▼

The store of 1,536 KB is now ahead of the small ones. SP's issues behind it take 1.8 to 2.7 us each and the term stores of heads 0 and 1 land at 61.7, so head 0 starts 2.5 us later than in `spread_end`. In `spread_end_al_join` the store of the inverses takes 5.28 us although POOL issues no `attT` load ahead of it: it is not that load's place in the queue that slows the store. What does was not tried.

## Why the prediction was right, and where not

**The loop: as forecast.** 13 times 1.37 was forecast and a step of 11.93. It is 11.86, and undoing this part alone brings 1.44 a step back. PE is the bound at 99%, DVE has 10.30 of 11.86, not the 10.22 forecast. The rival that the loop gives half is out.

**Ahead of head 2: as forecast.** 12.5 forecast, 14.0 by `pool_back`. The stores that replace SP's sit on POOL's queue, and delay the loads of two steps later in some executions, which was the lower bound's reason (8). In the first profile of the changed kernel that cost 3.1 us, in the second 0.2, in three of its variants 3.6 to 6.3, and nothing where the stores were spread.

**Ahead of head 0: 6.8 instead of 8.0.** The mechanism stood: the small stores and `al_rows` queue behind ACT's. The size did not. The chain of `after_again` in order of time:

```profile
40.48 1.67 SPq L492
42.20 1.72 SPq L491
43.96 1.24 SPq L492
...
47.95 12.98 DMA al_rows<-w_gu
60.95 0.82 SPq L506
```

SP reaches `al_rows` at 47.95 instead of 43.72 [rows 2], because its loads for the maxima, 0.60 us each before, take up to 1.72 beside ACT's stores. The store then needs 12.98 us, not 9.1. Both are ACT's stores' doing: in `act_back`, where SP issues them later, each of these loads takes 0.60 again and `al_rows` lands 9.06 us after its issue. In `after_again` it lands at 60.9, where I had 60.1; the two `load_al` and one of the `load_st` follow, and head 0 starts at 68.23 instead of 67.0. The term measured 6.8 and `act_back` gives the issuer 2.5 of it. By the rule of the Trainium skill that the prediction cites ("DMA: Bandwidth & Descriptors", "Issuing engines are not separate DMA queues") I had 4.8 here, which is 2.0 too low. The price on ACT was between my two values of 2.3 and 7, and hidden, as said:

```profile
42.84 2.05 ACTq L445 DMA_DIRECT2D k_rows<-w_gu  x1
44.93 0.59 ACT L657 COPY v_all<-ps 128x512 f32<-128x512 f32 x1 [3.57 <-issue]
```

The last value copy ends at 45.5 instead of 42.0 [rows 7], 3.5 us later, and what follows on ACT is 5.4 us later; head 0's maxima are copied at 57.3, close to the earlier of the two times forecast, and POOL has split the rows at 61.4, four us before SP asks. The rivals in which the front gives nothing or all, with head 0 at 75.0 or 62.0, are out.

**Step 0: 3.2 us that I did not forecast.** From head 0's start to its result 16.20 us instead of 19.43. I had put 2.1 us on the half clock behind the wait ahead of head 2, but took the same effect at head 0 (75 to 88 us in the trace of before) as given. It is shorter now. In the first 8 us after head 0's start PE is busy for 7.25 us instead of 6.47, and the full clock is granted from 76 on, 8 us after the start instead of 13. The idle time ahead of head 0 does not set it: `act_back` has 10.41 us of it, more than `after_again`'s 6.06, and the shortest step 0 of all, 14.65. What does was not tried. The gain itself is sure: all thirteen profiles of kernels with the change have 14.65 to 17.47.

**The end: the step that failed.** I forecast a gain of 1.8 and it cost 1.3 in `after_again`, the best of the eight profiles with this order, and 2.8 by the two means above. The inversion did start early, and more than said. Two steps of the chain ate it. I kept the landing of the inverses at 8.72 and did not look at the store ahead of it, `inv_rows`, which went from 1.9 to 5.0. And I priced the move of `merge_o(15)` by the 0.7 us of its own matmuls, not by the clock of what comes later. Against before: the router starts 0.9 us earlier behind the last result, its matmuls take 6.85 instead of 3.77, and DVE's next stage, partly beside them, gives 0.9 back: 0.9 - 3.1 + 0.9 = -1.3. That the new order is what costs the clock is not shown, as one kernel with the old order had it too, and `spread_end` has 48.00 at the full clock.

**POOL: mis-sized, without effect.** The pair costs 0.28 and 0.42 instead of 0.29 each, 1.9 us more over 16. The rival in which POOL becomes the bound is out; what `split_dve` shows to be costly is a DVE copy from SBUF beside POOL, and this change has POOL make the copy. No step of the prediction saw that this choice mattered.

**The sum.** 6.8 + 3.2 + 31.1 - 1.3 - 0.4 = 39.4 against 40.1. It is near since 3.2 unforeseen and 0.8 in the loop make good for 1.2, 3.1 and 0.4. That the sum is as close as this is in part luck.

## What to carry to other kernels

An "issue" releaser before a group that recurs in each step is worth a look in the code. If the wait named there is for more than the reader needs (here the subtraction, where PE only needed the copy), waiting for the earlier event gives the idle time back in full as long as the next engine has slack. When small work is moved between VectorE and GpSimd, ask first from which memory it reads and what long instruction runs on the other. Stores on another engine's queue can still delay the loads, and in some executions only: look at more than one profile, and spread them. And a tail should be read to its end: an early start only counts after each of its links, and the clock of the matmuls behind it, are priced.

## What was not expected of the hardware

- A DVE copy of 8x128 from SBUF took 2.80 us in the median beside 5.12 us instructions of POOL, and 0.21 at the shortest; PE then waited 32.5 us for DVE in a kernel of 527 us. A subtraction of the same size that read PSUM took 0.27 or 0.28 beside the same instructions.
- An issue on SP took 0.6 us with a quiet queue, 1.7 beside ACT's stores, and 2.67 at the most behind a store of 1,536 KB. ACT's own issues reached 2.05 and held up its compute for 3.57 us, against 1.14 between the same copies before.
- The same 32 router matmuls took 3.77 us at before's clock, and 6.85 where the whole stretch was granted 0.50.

▲

# PROBLEM:
Repeat, exactly as they stand above, the lines from the line with "## Why the prediction" to the line with "half is out.", both lines included.

# EXPECTED ANSWER:
## Why the prediction was right, and where not

**The loop: as forecast.** 13 times 1.37 was forecast and a step of 11.93. It is 11.86, and undoing this part alone brings 1.44 a step back. PE is the bound at 99%, DVE has 10.30 of 11.86, not the 10.22 forecast. The rival that the loop gives half is out.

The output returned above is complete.